+++ Records shown +++

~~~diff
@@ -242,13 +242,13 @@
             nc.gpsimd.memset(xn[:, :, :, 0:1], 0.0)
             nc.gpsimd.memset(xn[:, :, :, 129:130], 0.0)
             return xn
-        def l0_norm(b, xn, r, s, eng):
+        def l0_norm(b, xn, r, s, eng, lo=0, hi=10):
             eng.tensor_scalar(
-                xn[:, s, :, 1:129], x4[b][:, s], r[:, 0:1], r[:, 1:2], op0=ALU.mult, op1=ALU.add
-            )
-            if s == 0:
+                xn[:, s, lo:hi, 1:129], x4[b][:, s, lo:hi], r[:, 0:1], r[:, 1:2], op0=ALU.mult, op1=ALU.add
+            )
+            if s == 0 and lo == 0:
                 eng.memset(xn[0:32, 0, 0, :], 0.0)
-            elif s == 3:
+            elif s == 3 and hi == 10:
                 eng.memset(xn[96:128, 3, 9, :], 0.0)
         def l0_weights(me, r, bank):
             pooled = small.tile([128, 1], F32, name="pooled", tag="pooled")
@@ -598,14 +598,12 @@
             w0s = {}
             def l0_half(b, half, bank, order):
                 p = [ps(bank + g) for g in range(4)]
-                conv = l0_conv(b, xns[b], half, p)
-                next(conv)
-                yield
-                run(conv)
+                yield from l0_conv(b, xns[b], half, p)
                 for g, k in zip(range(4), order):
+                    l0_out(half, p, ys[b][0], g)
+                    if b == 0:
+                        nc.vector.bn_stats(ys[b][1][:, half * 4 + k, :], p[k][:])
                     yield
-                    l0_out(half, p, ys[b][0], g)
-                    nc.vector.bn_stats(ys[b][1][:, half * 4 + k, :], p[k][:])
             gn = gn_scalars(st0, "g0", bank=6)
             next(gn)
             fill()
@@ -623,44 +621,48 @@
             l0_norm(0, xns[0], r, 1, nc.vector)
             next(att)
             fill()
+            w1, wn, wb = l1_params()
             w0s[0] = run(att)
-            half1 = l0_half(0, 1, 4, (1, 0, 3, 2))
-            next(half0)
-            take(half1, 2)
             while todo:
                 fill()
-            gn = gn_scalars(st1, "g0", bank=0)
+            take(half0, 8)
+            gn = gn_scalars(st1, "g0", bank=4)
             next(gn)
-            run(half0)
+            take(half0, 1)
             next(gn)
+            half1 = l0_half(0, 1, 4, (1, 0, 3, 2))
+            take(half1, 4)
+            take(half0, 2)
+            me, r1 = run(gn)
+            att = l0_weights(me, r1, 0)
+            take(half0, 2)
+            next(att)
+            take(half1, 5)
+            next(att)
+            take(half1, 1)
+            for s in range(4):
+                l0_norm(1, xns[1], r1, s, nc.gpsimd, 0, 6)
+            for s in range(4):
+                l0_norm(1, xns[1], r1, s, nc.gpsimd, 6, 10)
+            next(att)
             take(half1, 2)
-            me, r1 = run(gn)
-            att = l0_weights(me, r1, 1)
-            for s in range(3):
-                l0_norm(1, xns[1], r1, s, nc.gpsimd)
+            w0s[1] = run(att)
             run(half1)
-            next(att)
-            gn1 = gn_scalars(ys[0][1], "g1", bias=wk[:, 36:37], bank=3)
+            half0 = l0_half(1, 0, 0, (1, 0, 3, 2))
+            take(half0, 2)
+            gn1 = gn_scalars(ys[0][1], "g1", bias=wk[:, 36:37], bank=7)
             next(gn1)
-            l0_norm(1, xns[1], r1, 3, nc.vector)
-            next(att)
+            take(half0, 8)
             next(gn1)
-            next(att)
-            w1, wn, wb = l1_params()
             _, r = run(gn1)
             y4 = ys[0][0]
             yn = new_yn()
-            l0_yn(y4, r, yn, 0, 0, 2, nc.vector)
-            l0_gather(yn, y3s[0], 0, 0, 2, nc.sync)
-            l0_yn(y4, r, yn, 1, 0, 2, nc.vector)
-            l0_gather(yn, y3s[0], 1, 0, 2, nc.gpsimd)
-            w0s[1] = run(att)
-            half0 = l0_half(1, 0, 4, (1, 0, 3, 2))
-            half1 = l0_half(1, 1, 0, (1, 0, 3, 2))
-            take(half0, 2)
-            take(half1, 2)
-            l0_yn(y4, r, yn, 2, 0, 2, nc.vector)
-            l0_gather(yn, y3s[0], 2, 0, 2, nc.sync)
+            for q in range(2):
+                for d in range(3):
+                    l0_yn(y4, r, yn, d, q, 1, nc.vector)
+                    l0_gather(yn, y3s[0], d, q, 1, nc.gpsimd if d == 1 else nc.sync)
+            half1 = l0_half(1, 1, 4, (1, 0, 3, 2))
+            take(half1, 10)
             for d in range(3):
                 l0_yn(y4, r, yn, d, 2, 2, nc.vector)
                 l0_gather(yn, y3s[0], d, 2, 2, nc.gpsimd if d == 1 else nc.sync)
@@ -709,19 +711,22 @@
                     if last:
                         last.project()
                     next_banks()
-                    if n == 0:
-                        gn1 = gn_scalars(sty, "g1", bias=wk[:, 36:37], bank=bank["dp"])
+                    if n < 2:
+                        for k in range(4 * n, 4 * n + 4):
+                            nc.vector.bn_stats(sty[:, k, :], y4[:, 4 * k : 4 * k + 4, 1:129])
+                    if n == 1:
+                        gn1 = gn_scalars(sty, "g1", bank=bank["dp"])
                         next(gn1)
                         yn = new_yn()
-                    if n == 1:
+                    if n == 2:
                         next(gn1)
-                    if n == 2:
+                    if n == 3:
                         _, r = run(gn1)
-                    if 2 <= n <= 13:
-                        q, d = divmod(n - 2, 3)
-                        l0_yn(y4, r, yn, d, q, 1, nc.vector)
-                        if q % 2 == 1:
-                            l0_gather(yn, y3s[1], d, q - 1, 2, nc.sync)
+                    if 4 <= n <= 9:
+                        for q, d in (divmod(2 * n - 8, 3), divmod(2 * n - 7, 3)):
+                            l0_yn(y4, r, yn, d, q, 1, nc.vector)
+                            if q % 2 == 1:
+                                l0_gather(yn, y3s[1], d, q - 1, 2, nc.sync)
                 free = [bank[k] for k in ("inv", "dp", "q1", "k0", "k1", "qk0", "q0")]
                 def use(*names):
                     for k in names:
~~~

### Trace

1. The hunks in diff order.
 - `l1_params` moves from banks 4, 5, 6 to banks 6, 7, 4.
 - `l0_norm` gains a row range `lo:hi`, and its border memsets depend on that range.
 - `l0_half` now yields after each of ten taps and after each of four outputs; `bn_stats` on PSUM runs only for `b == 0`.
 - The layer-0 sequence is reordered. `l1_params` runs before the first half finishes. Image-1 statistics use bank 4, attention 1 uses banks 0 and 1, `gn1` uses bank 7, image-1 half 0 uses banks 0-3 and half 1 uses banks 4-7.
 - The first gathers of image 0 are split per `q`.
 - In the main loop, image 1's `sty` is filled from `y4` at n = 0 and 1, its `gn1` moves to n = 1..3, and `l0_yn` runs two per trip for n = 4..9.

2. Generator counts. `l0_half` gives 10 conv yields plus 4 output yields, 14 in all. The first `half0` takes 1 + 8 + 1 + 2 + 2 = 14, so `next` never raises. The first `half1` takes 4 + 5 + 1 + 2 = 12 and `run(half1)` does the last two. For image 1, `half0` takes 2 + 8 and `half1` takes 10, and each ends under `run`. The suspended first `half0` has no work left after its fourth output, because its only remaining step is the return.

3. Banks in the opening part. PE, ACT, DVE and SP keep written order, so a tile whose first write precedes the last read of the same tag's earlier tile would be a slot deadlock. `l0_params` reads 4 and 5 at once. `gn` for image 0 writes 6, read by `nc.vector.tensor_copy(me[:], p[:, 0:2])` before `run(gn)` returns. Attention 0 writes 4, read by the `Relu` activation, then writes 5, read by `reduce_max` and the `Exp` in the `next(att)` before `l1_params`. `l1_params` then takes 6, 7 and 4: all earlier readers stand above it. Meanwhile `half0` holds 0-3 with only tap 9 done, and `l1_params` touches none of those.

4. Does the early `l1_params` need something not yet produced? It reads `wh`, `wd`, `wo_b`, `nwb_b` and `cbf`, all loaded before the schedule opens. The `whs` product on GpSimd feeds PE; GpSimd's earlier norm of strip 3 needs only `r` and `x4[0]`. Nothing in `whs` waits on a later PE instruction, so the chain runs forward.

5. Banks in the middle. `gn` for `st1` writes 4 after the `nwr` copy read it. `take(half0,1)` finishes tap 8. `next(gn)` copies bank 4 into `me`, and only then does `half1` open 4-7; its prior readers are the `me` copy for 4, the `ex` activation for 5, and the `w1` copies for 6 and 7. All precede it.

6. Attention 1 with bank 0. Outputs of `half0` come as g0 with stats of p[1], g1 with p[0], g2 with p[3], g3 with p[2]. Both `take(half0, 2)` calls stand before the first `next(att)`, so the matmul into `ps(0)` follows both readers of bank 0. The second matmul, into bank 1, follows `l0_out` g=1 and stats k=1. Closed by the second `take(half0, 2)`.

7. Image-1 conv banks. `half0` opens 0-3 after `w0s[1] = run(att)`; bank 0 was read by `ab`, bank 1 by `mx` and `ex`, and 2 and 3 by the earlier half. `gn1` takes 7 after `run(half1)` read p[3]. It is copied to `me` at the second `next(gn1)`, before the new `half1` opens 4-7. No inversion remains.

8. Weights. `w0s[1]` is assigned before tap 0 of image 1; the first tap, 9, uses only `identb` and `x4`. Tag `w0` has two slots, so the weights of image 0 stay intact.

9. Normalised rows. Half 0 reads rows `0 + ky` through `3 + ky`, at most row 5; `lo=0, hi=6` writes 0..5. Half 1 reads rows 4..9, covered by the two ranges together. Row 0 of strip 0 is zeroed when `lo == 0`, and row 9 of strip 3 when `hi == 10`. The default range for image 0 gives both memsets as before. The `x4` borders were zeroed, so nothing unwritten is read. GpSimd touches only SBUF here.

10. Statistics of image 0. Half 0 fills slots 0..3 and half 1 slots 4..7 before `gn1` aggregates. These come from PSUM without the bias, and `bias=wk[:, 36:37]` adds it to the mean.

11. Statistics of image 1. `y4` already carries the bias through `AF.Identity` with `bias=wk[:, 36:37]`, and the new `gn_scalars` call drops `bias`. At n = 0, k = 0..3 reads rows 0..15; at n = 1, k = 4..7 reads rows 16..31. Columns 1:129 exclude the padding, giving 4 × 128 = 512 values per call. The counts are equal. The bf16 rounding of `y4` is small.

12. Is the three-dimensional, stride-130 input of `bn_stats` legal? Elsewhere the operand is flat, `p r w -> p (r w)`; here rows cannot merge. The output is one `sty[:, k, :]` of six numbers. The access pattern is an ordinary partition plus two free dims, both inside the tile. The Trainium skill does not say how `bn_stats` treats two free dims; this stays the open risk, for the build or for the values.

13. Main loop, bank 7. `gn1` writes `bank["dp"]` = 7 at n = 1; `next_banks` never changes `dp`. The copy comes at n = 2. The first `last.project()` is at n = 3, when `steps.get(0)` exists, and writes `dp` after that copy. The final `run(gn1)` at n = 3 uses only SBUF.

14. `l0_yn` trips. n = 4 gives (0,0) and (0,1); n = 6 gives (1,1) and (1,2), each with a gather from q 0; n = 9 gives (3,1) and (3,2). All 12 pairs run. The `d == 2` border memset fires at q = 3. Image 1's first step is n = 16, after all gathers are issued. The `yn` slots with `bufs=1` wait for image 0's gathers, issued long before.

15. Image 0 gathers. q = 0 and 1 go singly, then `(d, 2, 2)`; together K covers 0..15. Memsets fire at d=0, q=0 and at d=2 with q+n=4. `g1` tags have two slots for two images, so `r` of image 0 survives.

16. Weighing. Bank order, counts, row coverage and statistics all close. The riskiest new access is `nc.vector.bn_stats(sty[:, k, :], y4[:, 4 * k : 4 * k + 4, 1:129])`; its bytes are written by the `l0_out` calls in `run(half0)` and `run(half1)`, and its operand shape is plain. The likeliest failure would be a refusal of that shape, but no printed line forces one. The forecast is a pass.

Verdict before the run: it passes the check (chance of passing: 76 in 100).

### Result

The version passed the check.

+++

Task goal: Filter the records above for lines with "PSUM".

Solution for this exercise:
 - `l0_half` now yields after each of ten taps and after each of four outputs; `bn_stats` on PSUM runs only for `b == 0`.
10. Statistics of image 0. Half 0 fills slots 0..3 and half 1 slots 4..7 before `gn1` aggregates. These come from PSUM without the bias, and `bias=wk[:, 36:37]` adds it to the mean.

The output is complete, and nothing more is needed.